Number of producers or partitions doesn't matter. Batches are sequentially written to partitions. You can limit the number of batches sent at once per Producer client (and you only need one instance per application) with max.in.flight.requests, but for separate applications, you of course cannot control any ordering

so that the consumers can consume messages from specific producers?

Again, this should not be done.

OneCricketeer
  • 179,855
  • 19
  • 132
  • 245
  • "Again, this should not be done." - so this basically means the consumer should go through all the messages in the topic, even from other producers it doesn't care about before it finds what it needs? – Gadam Jul 28 '21 at 19:36
  • Consumers are very very very fast, in our deployment we can go over all topic with thousands/millions of records in matter of seconds and filter based on condition – Ran Lupovich Jul 28 '21 at 20:37
  • @Gadam The assumption is that if there is a topic being produced to, all consumers ought to be able to read that, yes.
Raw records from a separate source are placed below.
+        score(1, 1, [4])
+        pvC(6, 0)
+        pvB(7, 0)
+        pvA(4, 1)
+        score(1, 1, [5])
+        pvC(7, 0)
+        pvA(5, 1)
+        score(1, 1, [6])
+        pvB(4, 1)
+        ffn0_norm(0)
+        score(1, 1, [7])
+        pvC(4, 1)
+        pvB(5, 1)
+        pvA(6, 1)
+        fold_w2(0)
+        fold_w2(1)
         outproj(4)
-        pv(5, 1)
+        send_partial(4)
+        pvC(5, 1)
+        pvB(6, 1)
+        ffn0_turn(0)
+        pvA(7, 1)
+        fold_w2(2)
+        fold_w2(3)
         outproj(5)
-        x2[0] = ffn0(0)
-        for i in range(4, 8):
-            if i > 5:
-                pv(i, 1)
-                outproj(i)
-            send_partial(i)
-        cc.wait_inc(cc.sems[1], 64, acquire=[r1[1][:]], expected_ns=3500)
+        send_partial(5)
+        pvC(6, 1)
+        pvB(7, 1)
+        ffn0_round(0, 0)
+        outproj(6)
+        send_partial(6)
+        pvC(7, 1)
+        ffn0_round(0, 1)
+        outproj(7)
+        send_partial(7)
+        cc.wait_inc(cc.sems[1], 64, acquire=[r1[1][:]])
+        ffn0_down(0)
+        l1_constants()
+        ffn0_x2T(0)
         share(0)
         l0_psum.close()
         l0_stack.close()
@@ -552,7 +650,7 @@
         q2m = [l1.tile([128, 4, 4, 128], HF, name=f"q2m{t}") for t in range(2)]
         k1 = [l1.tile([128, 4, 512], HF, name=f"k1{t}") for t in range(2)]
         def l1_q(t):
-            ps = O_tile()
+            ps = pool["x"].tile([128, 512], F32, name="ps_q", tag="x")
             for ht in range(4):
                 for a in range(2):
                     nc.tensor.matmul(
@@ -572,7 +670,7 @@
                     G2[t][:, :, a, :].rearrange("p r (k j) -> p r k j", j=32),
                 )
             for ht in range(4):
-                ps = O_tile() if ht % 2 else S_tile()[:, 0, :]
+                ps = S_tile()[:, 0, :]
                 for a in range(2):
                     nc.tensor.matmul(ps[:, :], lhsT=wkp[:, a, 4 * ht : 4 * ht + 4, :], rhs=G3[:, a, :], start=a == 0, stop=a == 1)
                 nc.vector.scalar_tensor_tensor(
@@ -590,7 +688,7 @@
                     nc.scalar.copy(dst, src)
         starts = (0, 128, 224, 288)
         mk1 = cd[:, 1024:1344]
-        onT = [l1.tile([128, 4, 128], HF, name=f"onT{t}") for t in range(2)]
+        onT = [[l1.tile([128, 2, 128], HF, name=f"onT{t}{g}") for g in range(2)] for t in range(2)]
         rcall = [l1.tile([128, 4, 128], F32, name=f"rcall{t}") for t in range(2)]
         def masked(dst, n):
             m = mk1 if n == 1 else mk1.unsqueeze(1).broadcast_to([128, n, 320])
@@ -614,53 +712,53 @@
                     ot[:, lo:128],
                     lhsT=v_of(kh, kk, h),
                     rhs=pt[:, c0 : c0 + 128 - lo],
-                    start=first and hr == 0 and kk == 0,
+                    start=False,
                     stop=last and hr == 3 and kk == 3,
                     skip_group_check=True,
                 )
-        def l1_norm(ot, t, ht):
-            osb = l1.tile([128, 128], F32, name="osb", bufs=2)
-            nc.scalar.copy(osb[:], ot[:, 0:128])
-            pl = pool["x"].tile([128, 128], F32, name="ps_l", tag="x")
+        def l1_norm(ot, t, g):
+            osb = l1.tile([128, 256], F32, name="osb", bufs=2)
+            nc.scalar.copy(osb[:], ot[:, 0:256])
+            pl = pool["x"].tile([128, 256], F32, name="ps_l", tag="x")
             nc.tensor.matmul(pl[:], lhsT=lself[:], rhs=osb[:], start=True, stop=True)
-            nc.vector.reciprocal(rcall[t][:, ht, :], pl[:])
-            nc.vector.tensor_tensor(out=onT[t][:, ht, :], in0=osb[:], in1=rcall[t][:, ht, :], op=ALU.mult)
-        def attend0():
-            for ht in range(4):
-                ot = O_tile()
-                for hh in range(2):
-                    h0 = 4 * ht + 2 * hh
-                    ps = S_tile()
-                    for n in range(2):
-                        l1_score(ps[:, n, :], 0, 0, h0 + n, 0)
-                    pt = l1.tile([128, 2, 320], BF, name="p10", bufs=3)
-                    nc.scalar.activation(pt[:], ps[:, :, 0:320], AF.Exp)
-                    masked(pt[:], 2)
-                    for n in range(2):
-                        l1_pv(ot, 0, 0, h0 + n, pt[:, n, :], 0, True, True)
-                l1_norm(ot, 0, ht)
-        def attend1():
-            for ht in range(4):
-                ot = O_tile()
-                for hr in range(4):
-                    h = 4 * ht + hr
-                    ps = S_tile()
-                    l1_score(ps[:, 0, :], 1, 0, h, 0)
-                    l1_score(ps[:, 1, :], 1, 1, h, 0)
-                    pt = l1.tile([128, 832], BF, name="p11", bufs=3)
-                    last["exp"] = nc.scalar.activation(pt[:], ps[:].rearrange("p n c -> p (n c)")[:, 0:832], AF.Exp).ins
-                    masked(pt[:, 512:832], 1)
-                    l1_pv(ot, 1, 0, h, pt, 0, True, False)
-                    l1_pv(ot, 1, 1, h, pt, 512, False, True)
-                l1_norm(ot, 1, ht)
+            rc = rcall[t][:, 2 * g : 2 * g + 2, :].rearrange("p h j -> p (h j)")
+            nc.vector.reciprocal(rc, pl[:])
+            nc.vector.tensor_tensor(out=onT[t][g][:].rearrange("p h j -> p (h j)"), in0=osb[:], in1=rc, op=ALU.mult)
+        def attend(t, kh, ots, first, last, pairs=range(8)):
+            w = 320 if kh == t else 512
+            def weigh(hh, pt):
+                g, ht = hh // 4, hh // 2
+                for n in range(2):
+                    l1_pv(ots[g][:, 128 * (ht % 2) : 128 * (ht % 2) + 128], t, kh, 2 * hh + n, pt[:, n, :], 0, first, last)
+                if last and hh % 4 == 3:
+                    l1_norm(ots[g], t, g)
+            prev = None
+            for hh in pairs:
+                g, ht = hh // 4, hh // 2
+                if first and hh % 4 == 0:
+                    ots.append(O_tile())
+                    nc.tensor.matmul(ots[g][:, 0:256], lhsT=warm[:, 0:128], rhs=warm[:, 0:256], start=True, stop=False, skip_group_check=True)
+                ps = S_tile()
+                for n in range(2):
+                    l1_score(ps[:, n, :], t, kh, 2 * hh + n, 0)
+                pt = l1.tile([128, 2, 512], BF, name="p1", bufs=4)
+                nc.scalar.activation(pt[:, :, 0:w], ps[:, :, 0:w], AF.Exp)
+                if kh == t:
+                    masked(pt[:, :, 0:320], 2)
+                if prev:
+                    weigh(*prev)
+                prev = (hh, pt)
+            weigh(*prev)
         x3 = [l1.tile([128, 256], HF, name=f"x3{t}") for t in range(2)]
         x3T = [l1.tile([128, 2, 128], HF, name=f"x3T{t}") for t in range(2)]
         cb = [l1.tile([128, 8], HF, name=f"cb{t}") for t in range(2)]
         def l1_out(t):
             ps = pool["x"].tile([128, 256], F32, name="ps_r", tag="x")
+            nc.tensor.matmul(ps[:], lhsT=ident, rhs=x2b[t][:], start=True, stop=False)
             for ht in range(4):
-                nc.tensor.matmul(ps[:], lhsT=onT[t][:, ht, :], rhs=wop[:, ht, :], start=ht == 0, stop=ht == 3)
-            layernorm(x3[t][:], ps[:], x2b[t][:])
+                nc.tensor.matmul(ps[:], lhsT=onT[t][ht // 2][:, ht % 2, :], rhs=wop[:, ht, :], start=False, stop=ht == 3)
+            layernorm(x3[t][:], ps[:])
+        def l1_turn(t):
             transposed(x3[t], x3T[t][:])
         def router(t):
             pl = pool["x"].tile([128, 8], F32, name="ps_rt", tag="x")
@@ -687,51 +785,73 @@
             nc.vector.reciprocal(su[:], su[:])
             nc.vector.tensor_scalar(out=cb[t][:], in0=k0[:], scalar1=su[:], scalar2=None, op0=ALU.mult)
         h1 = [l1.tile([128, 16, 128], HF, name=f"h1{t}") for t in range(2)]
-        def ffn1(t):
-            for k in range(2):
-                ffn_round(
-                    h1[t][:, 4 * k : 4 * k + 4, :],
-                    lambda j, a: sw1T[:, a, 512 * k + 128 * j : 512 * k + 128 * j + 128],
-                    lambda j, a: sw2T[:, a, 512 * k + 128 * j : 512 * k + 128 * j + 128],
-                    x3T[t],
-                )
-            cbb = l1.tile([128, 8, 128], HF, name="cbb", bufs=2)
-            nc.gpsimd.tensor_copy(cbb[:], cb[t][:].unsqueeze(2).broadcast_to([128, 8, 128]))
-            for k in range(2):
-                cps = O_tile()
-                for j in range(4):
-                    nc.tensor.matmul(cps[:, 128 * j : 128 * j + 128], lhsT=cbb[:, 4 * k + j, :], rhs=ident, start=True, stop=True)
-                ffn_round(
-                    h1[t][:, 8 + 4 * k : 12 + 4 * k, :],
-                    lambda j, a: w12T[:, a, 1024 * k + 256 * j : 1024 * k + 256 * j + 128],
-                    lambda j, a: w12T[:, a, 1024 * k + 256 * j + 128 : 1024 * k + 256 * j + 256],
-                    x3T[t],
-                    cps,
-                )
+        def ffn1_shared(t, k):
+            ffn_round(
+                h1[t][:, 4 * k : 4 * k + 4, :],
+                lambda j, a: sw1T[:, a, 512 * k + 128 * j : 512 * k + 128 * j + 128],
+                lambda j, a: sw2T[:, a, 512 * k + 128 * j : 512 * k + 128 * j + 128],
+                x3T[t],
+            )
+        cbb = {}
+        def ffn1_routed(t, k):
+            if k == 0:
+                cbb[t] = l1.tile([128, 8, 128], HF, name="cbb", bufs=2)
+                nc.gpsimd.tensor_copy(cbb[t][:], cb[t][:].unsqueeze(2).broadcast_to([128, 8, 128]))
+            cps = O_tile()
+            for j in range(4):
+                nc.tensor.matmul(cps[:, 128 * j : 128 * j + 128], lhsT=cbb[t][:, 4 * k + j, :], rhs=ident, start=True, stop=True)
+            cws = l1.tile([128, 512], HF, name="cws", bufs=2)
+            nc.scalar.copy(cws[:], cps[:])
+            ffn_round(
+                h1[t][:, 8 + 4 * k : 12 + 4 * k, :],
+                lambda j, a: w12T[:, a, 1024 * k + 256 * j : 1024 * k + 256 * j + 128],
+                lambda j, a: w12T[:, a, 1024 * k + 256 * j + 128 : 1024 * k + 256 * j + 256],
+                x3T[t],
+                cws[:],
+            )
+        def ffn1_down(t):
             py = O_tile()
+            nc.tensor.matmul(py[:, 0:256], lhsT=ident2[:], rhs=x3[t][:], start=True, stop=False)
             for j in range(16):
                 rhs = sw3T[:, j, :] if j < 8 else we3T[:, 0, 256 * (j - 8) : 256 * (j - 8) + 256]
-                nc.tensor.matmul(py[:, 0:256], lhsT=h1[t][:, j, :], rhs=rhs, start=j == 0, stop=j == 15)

Like I said, you can assign consumers to partitions, but not specific records that the producers have written... This pattern is very similar to any RDBMS - you have clients that write rows, then you can query all records, or select certain columns, but it doesn't matter who writes the data – OneCricketeer Jul 29 '21 at 14:35
  • 1
    In RDBMS you can have index only access and in kafka you are ought to do full table scan, what's your thought about that? – Ran Lupovich Jul 29 '21 at 22:14
0

Kafka is distributed event streaming, one of its use cases is decoupling services from producers to consumers, the producer producing/one application messages to topics and consumers /another application reads from topics,

If you have more then one producer, the order that data would be in the kafka/topic/partition is not guaranteed between producers, it will be the order of the messages that are written to the topic, (even with one producer there might be issues in ordering , read about idempotent producer)

The offset is atomic action which will promise that no two messages will get same offset.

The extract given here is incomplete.